This is not obvious to me! For example, if you locked me in a room with no information inputs, over time I may still become more intelligent by your measures. Through play and reflection I can prune, reconcile and generate. I need compute to do this, but not necessarily more knowledge.
Again, this isn't how distillation work. Your task as the distillation model is to copy mistakes, and you will be penalized by pruning reconciling and generating.
"Play and reflection" is something else, which isn't distillation.

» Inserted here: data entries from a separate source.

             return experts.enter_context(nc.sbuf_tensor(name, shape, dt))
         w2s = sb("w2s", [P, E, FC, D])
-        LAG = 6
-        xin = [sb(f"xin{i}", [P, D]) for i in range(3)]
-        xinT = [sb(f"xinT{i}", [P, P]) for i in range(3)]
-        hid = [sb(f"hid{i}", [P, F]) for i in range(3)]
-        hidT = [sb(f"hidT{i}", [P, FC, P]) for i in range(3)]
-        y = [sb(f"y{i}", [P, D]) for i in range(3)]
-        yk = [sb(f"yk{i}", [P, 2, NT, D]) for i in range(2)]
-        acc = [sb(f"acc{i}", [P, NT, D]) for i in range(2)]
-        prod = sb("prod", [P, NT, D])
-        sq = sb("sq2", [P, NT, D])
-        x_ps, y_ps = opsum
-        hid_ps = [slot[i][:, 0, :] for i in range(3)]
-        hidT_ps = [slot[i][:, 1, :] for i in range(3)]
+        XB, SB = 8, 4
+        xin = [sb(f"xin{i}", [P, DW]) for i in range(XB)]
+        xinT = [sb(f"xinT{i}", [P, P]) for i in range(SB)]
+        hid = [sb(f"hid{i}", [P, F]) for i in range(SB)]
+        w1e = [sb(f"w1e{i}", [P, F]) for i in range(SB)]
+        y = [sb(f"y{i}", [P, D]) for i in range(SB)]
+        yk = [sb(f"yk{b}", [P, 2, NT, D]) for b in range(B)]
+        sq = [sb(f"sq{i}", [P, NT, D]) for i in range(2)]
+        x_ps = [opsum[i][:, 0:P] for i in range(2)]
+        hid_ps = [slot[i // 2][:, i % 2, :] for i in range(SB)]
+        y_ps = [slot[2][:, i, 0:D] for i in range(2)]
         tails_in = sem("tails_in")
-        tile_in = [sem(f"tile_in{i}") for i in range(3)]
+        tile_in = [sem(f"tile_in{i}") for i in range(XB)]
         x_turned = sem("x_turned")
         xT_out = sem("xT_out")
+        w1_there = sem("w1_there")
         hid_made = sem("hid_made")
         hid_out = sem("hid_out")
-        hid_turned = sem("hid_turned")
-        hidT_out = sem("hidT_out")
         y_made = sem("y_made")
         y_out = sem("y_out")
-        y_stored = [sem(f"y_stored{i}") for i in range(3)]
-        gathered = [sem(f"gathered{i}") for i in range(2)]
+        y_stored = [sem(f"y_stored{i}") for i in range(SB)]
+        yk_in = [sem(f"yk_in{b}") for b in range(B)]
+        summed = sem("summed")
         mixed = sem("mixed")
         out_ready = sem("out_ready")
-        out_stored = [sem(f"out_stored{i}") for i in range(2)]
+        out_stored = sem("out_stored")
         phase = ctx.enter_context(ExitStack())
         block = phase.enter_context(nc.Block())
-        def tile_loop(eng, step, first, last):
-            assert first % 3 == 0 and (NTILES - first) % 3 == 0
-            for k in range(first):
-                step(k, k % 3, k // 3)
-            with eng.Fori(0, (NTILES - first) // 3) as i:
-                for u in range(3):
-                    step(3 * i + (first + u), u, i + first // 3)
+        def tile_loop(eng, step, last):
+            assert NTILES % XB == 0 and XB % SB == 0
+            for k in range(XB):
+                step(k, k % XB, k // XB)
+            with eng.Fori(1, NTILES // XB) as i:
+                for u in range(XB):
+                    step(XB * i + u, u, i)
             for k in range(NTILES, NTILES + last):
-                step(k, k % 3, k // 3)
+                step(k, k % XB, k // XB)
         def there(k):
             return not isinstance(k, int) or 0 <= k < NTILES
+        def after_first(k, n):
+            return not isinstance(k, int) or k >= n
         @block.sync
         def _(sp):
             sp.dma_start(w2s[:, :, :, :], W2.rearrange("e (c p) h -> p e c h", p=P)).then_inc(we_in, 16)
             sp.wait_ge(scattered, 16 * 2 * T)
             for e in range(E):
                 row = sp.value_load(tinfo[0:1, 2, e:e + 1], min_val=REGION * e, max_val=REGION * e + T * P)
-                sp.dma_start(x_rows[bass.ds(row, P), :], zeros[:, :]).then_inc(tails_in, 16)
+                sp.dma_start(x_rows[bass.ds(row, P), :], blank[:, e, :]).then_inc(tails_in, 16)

The initial claim was that distillation can never be used to create a model B that's smarter than model A, because B only has access to A's knowledge. The argument you're responding to was that play and reflection can result in improvements without any additional knowledge, so it is possible for distillation to work as a starting point to create a model B that is smarter than model A, with no new data except model A's outputs and then model B's outputs. This refutes the initial claim. It is not important for distillation alone to be enough, if it can be made to be enough with a few extra steps afterward.
You’ve subtly confused “less accurate” and “smarter” in your argument. In other words you’ve replaced the benchmark of representing the base data with the benchmark of reasoning score.
Then, you’ve asserted that was the original claim.
Sneaky! But that’s how “arguments” on HN are “won”.
No, I didn't confuse the two. There is not a formal definition of "smart", but if you're claiming that factual accuracy is unrelated to it, I can't imagine that that's in good faith.